Levi S. Shively was the professor emeritus of Mathematics. He had taught for 42 years, 23 of these at Ball State University. He retired in 1951.

Shively was the home to many international students, athletes, and those students that are far from home because Shively remained open during holidays and breaks when the other residence halls are closed, until the reopening of Studebaker East.

The residence hall had ten floors with a variety of accommodations.

At the end of the 2013–2014 academic year, Shively Hall was temporarily closed for repairs. The hall reopened in the 2018–2019 year to make up for the lost rooms from the demolished towers brought down in the summer of 2017. The tower began demolition starting June 2020. And was completely demolished in the Winter of 2020.

==LaFollette Field==
A large open field to the east of LaFollette Complex is known as LaFollette Field. LaFollette Complex overlooks the field, which is used for student recreation and campus events. LaFollete field is also used mostly by the Ball State University Pride of Mid-America Marching Band during the fall semester for rehearsals.

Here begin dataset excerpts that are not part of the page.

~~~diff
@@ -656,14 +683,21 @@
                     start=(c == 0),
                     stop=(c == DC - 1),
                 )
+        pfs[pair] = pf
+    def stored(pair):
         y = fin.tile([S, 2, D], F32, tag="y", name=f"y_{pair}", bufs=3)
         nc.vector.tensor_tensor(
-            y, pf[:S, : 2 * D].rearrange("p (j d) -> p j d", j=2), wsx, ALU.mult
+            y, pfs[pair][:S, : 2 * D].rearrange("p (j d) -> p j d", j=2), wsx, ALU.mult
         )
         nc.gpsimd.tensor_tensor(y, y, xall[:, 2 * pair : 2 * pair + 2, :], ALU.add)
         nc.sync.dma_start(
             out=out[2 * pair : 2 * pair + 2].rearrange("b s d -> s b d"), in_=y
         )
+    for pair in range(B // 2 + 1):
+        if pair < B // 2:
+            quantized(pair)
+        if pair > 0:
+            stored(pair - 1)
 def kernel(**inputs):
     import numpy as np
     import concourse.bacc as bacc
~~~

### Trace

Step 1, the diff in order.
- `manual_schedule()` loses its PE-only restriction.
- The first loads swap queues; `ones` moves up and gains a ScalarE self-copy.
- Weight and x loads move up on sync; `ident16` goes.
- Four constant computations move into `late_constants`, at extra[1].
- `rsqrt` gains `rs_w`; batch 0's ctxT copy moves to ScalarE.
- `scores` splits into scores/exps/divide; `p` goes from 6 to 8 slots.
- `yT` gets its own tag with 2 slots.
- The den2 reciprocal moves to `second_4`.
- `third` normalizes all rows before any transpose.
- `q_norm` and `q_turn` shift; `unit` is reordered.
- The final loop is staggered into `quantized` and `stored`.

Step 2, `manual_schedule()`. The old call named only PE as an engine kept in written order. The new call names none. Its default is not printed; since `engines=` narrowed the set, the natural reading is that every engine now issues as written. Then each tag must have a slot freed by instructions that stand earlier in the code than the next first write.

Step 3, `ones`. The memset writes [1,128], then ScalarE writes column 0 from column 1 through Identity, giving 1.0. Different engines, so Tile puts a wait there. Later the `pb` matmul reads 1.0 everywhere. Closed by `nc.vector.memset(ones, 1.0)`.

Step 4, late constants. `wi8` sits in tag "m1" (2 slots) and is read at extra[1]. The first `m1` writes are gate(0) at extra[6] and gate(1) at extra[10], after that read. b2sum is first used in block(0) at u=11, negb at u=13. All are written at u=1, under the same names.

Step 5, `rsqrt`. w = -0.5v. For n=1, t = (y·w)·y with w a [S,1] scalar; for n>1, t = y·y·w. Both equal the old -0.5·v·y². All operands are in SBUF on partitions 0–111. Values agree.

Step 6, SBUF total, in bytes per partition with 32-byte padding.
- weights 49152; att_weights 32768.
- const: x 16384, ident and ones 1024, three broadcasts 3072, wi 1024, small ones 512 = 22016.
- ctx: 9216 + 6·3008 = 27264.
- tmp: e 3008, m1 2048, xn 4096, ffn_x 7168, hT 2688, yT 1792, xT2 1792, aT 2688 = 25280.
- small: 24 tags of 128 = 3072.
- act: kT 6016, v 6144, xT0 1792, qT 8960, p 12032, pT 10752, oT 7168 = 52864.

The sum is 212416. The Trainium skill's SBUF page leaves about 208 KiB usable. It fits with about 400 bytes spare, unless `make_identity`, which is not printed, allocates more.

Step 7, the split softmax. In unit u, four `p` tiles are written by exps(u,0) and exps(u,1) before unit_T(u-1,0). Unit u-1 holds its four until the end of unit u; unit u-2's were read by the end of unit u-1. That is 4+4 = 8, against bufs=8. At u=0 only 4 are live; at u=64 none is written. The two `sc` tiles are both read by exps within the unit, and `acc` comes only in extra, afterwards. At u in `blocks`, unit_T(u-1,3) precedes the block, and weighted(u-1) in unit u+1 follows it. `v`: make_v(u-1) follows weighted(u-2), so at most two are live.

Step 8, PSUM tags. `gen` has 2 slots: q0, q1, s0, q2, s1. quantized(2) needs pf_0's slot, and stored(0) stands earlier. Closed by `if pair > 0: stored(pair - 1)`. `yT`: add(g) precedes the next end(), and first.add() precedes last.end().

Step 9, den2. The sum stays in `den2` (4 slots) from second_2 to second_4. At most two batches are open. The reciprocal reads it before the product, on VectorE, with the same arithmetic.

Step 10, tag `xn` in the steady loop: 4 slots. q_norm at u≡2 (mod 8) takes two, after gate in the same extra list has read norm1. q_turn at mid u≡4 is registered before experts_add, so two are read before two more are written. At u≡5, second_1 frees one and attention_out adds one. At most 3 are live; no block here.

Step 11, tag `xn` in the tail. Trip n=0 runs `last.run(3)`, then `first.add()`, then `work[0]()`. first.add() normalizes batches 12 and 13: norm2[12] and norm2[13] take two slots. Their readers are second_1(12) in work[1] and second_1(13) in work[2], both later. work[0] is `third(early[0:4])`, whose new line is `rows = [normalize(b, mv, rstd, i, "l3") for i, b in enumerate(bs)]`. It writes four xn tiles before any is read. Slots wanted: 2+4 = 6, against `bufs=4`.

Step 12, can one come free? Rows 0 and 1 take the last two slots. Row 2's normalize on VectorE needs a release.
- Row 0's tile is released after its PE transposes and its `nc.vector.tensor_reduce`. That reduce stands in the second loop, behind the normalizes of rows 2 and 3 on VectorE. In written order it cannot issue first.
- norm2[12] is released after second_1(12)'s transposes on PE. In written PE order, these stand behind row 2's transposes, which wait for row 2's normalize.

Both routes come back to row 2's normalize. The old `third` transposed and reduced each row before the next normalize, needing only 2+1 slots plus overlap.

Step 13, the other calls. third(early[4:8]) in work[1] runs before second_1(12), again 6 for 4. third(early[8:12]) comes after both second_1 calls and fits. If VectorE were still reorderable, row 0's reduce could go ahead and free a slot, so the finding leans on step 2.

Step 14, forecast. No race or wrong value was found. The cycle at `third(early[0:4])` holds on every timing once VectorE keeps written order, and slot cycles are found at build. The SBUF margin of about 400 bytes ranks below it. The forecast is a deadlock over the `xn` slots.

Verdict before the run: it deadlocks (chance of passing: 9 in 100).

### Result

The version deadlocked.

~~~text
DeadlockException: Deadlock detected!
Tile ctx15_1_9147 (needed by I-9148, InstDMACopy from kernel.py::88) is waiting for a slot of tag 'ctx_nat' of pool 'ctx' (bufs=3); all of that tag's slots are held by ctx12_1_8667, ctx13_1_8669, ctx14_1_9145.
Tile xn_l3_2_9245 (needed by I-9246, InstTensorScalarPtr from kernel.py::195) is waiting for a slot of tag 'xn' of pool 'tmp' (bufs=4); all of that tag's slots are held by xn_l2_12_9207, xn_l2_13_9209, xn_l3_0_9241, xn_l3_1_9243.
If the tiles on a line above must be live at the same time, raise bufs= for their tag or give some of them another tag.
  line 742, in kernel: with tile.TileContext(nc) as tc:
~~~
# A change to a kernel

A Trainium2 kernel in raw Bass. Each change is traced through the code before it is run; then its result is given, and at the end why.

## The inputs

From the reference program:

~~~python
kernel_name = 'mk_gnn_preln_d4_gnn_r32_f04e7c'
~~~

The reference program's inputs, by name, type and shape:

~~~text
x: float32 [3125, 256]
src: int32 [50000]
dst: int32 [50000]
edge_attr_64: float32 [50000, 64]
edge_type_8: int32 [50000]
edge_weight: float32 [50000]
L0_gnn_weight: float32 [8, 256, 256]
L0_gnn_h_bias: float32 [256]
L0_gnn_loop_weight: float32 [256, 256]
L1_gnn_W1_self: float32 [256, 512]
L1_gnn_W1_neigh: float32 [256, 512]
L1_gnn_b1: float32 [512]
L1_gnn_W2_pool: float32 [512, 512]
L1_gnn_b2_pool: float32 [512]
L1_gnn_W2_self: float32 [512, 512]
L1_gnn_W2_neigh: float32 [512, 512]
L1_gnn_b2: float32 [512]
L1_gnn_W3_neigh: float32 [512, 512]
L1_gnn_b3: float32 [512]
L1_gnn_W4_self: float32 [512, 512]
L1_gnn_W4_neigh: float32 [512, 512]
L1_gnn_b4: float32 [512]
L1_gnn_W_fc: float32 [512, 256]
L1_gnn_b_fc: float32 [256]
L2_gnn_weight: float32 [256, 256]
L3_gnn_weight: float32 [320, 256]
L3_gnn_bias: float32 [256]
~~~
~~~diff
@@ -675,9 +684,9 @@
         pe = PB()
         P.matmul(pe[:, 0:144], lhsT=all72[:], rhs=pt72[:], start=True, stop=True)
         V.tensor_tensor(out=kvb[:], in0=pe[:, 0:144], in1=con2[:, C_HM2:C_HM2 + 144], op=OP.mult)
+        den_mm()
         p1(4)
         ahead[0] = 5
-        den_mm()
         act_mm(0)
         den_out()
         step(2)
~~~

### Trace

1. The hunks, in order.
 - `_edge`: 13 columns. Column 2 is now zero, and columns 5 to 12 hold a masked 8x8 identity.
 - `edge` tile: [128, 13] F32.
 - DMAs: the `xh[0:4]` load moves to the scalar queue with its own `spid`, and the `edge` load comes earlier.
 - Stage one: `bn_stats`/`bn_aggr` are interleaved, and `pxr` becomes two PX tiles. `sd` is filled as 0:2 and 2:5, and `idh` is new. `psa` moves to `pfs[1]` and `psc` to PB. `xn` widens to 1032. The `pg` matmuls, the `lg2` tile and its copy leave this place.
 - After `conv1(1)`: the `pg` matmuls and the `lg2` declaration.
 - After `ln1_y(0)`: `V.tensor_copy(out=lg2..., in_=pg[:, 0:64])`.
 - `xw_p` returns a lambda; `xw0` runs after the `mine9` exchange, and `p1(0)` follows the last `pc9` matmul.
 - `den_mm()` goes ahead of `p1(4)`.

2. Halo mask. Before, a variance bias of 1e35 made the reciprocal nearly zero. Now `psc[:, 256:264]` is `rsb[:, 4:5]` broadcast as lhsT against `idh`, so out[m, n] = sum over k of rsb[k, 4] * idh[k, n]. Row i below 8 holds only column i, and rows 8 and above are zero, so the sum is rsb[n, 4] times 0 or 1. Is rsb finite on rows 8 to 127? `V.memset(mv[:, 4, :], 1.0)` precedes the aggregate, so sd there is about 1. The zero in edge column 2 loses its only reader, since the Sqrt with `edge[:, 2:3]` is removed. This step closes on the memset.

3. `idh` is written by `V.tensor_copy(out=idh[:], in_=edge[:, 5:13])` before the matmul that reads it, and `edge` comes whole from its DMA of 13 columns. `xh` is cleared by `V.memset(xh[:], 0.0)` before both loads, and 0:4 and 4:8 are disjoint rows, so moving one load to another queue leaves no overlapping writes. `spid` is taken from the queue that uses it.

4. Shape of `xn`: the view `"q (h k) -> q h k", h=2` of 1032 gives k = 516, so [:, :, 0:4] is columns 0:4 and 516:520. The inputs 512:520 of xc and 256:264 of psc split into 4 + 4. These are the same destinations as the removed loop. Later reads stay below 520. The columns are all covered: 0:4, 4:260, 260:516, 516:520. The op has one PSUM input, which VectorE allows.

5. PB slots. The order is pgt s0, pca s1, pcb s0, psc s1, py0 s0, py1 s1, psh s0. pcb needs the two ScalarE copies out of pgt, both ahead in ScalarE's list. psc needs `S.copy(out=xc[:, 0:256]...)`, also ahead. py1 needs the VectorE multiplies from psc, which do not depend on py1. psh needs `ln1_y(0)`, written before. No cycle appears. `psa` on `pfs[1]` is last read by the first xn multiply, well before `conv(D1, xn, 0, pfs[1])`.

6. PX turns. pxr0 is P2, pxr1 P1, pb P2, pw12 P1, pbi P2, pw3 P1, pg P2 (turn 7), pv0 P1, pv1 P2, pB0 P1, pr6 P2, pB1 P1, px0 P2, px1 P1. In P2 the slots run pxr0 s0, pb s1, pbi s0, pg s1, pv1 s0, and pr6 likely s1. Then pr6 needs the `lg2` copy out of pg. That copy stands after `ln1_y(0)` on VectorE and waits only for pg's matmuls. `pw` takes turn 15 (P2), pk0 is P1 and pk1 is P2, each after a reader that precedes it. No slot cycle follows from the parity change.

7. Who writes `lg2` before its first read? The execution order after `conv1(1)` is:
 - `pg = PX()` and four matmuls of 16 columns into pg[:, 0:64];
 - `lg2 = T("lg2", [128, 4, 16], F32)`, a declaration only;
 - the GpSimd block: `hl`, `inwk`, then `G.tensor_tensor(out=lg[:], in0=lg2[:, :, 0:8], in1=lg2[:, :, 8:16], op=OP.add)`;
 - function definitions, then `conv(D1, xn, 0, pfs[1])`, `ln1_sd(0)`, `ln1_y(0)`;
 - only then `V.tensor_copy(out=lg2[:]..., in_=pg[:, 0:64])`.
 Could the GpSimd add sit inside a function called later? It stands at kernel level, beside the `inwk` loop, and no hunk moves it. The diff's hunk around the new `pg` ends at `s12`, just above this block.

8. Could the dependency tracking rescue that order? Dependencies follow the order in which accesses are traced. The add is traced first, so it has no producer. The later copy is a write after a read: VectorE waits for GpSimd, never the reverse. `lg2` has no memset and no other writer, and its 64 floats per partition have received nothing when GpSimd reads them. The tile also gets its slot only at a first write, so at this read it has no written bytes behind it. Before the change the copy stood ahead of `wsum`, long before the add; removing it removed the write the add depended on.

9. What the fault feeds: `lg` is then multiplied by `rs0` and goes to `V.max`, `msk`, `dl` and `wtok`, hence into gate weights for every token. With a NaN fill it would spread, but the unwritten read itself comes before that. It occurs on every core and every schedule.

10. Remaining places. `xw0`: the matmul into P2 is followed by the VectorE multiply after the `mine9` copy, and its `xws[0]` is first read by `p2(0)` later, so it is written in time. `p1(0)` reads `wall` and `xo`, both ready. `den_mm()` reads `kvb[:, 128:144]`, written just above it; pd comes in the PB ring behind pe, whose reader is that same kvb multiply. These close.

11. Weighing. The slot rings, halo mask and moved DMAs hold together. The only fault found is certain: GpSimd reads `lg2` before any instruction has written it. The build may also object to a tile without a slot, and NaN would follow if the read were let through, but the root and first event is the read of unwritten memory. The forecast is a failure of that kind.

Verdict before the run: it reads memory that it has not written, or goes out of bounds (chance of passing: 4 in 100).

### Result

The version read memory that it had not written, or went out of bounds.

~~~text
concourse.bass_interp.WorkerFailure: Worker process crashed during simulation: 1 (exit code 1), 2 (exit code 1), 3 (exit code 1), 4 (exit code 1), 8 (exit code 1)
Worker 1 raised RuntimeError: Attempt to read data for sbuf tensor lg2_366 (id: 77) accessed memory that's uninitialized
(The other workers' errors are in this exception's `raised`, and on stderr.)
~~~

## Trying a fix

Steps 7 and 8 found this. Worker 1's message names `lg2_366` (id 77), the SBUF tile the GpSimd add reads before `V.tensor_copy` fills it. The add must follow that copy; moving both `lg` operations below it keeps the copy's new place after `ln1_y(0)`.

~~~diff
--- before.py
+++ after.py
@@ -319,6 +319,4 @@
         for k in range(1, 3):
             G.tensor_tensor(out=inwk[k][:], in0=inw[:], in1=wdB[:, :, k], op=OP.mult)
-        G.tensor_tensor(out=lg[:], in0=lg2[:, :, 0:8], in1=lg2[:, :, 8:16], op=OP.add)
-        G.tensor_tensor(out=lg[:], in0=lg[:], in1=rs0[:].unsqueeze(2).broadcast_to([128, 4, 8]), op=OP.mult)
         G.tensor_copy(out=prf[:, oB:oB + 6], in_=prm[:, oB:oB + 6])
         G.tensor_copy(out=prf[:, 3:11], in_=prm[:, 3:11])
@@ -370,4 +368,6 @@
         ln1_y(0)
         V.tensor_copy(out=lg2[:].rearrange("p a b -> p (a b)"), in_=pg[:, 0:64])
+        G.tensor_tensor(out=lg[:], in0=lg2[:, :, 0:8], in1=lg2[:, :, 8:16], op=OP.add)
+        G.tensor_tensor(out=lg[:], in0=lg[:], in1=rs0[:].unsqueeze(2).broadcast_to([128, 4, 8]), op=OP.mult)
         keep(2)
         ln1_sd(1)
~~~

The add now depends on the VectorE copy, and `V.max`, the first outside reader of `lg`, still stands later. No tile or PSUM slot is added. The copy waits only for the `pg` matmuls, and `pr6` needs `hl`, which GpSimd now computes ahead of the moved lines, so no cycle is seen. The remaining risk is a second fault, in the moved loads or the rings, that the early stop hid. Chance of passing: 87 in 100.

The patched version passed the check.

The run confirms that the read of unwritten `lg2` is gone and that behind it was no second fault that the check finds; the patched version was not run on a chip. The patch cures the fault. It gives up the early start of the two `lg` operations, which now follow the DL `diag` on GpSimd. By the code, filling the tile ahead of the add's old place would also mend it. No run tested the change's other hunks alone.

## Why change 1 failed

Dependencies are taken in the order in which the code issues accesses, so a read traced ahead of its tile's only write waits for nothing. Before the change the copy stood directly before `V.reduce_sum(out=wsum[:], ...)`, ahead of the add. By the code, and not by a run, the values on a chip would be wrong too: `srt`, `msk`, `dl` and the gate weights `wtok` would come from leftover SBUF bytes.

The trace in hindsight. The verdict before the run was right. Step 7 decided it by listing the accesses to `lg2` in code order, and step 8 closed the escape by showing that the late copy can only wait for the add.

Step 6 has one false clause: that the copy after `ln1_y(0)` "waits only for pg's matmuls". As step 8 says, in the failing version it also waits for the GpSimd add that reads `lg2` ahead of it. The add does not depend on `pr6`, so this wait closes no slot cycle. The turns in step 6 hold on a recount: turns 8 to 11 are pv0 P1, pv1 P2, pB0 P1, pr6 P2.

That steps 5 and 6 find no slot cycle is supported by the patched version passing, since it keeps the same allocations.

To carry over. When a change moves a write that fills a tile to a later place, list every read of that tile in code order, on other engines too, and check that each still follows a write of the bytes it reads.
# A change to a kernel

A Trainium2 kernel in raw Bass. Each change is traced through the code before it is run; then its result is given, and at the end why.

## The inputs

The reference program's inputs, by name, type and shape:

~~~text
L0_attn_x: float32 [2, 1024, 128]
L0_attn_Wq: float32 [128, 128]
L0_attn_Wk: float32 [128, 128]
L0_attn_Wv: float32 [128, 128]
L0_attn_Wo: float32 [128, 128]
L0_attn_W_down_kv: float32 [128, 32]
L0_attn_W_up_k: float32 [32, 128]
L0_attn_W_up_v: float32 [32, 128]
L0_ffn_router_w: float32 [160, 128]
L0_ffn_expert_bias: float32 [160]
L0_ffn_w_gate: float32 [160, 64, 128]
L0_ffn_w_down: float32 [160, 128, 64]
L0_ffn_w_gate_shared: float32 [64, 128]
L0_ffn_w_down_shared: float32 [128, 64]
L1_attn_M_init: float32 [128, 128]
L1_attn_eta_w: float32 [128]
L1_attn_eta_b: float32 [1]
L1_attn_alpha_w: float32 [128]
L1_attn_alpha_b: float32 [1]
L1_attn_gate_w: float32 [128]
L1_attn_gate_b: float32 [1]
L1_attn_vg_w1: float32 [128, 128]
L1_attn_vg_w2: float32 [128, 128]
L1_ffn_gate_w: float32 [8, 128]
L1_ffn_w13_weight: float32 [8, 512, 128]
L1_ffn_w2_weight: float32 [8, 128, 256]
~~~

In an ironic twist of fate, all of the Woody / Shales and half of the Mysch / Hurst Halls of the LaFollette Dormitory Complex to the west were demolished in 2017. The Architect presiding over the remodel of the Johnson East and West (formerly A and B respectively) buildings had made the comment that "the antiquated Lafollette wings were blocking the otherwise beautiful view of campus" (Lafollette Field). The new student lounges, with large plate glass windows on every floor of the newly renovated Johnson buildings, face precisely in the direction of Lafollette Field. The university had already planned to eventually Demolish Lafollette Complex in the distant future, but the Architect's comment helped to expedite the plan.